BOSTON — Kevin Crimmins was stunned, too. Unable to follow his fellow Red Sox fans out of Fenway Park, he stood near the last row of the grandstand seats behind home plate, gazing at the spot where the Los Angeles Angels had celebrated their victory.
"Just trying to put an end to the season," he said. "All along we knew this team wasn't the best. We hoped they could be."
Instead, the Red Sox collapsed in a horrific ninth inning. Jonathan Papelbon, who closed out so many victories in 2009, couldn't when it mattered most. He allowed three Angels to score in the ninth and that was shocking enough.
"I saw 82 games in this ballpark this year," said Crimmins, who lives in the Massachusetts town of Canton. "I was hoping to see more."
Baseball is done at Fenway until next year. The mojo that carried the Red Sox through that wondrous 2004 World Series win and again in 2007 is gone. The fun and the idiocy of '04 and the swagger and Irish jigs of '07 are gone.
The clubhouse this season had character but never did produce the hitters that could intimidate pitching staffs.
There was much hand-wringing this weekend that there was too little passion in the Red Sox dugout and too little coming back from the fans, that somehow the Red Sox soul was a victim of the nation's economy and owner John Henry's fiscal restraint.
You've watched Torii Hunter breathe life into his teammates when they seemed dead and wondered why the Red Sox no longer had that player. Was no one listening to Dustin Pedroia anymore?
By the way, I'm not sure I would have pitched to Hunter in that ninth inning implosion, either. Hunter was the hero in waiting.

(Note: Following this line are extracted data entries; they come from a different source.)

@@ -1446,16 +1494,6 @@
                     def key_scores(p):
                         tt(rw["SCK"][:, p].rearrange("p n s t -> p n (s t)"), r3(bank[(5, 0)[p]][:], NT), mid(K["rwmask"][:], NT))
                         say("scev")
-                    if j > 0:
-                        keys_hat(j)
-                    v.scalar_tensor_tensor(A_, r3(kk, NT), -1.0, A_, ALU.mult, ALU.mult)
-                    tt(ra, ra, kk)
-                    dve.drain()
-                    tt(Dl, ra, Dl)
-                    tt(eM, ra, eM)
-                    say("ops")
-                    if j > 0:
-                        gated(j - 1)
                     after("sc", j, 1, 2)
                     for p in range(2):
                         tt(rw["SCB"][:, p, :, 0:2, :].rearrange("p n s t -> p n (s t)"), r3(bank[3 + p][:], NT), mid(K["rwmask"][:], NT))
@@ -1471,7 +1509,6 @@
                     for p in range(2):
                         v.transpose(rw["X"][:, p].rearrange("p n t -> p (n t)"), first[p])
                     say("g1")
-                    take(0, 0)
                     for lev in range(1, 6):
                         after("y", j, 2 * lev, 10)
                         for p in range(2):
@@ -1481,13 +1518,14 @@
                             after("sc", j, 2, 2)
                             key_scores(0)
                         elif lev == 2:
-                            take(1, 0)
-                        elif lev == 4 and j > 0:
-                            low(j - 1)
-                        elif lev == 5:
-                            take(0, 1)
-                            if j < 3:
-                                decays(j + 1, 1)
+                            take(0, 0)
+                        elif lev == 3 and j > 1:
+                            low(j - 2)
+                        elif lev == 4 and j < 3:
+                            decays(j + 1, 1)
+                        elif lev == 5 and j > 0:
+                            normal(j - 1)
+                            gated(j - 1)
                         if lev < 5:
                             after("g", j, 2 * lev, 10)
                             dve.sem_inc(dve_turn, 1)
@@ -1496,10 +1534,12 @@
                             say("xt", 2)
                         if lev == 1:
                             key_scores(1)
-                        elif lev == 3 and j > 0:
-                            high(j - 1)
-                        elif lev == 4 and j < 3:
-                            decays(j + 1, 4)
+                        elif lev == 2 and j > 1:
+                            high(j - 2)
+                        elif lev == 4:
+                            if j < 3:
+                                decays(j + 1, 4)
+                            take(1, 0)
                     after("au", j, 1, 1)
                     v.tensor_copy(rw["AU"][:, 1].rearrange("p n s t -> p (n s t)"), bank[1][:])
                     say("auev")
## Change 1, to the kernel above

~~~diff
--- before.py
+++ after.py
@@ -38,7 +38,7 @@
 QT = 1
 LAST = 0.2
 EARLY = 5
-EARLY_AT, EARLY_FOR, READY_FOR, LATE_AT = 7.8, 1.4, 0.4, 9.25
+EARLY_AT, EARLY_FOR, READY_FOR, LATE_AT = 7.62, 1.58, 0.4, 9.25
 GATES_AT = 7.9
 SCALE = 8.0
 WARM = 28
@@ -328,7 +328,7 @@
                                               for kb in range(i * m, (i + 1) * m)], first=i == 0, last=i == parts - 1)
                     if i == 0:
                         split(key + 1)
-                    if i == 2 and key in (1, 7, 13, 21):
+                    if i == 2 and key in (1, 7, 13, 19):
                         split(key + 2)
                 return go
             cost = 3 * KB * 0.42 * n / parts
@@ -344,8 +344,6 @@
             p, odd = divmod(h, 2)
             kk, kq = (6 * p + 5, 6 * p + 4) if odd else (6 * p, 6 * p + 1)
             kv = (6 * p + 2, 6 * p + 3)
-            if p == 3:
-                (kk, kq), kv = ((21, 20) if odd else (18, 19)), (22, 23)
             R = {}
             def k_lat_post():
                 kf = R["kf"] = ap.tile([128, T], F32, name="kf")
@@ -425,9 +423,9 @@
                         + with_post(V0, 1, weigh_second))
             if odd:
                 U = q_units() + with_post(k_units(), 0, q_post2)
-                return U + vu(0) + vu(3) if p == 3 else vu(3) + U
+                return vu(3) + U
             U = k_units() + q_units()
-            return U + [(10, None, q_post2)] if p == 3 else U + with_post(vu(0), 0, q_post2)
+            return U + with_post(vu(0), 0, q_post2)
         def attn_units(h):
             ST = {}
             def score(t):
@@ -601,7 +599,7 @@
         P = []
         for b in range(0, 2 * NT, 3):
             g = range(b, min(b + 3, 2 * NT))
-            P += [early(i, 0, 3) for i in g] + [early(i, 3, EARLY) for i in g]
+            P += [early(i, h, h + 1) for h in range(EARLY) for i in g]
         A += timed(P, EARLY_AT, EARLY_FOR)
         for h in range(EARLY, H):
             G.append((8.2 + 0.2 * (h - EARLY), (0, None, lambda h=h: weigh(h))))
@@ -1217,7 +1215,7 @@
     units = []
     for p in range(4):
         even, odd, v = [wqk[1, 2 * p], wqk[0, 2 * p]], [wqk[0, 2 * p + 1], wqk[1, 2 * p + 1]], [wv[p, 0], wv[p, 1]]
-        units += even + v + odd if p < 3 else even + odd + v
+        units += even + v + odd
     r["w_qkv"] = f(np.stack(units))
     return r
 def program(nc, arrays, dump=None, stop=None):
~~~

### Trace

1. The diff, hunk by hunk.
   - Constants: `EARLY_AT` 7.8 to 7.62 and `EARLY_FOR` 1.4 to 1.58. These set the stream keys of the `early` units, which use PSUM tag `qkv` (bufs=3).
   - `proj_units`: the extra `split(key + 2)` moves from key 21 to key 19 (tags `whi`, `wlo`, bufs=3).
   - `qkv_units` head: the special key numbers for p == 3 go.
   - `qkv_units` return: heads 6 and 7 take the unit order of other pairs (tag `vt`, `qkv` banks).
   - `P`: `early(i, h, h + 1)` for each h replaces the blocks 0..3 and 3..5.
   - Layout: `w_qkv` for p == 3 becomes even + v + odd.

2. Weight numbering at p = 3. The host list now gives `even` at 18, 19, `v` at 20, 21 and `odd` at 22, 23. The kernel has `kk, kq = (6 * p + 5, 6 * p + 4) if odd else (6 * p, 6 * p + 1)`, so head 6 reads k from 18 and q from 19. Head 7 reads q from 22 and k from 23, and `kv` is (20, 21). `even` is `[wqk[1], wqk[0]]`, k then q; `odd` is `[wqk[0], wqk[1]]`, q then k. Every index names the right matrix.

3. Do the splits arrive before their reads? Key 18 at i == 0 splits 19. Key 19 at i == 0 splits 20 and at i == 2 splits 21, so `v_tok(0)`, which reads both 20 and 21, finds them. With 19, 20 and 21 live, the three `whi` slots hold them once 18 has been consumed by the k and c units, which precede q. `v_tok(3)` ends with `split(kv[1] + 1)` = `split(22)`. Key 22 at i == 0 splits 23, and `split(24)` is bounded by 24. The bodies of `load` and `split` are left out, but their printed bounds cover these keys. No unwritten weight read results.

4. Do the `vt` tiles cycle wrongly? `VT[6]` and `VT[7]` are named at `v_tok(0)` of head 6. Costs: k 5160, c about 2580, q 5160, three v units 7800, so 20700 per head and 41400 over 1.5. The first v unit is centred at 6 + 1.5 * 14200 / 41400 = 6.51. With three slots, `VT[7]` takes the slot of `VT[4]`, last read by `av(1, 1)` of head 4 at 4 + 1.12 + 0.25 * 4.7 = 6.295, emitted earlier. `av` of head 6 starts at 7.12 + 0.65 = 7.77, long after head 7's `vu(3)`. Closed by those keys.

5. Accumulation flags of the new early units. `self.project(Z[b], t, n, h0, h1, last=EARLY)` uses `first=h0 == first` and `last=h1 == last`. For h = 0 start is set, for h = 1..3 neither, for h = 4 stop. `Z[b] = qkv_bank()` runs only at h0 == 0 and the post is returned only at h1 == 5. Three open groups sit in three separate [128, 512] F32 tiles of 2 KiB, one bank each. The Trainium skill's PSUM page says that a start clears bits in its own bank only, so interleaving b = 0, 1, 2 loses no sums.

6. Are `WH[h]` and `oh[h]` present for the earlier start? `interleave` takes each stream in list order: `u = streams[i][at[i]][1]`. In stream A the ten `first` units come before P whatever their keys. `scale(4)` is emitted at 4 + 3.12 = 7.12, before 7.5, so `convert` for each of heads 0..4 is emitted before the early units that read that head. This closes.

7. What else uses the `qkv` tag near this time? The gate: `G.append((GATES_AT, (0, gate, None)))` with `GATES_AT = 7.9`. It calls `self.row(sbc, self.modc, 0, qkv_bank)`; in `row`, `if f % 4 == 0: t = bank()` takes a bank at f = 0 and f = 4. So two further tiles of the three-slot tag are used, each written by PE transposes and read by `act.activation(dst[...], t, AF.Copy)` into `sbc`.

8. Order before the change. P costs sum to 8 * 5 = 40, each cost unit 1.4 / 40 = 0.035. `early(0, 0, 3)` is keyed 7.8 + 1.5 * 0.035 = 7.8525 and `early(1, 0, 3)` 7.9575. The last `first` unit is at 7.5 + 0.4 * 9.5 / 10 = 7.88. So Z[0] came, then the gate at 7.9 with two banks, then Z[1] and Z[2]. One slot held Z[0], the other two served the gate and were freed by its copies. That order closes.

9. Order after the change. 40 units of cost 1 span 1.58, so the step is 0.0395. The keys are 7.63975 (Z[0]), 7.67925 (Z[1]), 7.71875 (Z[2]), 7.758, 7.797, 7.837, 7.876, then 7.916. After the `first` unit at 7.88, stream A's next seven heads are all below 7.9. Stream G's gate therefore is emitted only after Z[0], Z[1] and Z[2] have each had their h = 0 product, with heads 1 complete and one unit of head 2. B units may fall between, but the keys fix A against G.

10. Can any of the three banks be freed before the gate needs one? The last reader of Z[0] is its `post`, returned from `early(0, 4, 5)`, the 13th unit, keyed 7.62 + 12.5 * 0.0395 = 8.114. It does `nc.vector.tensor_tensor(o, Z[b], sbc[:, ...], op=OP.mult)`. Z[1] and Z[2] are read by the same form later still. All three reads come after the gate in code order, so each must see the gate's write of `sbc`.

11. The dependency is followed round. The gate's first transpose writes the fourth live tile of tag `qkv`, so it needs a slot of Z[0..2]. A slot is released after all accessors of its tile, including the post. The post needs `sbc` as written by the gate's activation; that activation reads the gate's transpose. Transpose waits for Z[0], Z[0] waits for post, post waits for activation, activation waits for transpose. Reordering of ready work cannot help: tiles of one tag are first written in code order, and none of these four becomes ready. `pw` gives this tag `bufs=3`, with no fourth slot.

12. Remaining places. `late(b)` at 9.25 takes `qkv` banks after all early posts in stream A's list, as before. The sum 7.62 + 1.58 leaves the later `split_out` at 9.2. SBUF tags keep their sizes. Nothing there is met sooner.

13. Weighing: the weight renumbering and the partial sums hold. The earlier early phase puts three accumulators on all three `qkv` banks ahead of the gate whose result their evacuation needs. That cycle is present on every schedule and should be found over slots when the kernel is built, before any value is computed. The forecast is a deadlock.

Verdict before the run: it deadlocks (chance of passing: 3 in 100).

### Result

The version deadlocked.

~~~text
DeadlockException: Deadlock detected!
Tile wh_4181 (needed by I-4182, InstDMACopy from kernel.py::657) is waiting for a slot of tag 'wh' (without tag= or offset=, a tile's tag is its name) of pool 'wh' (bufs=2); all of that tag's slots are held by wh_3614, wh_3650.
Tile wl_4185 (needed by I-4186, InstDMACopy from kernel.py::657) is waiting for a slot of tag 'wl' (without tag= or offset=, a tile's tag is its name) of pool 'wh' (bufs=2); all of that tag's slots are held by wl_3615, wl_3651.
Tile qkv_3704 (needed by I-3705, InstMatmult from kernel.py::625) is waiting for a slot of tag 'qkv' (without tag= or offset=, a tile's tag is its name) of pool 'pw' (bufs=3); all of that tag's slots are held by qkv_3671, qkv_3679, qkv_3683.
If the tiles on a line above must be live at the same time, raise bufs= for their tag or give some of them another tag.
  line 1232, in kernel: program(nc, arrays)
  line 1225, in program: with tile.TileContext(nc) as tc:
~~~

Better to take the bat out of his hands and pitch to Vladimir Guerrero, whose discipline at the plate has been missing.
Sunday, I left the press box to spend the ninth inning among the Red Sox fans behind the Angels' dugout. The Fenway buzz was back. It was there innings before when the Red Sox scored three runs in the third and two more in the fourth with Angels' starter Scott Kazmir on the mound.
Papelbon got the first two outs in the ninth and fans everywhere were standing and chanting: One more out.
Then Erick Aybar singled and Chone Figgins walked on a full count. There were groans.
To some, it appeared Papelbon had hurt himself on ball four. There was a conference on the mound. It brought back memories of another conference, between Manager Grady Little and Pedro Martinez in 2003 at Yankee Stadium. Martinez stayed in that game, too and the Red Sox lost.
The conference broke up and the Angels' hits followed until three runs scored. I looked around and saw disbelief. It was the same disbelief that was in the faces of Yankees fans when the Red Sox opened their lead in Game 7 of the 2004 American League Championship Series.
Many rows up in Section 22, about 100 fans clad in Angels red whooped and jumped in front of their seats.
"It doesn't get any better than this," said Spencer Heichman, after I hiked up the steps. He's from Yorba Linda, Calif., not far from Anaheim and the Angels. He's a 5-foot-6 sophomore forward on the Quinnipiac University hockey team and, no surprise, he was wearing a Chone Figgins shirt.
Quinnipiac took two games from Ohio State in Columbus earlier in the weekend. After several thousand dollars changed hands, Heichman, his parents, some teammates and friends found themselves in Fenway Park, seated behind Angels family members.
What, you thought only Red Sox fans travel far when the scent of victory is in the air?
"The Red Sox have owned us in the past," said Darren Heichman, Spencer's father. He remembers the 2002 season, when the Angels won their first World Series. It's taken seven years, and this year's World Series isn't in their grasp yet, but he knew this day would come.
"I'd start revamping the Red Sox," said Crimmins, the Boston fan. How? He didn't have an answer.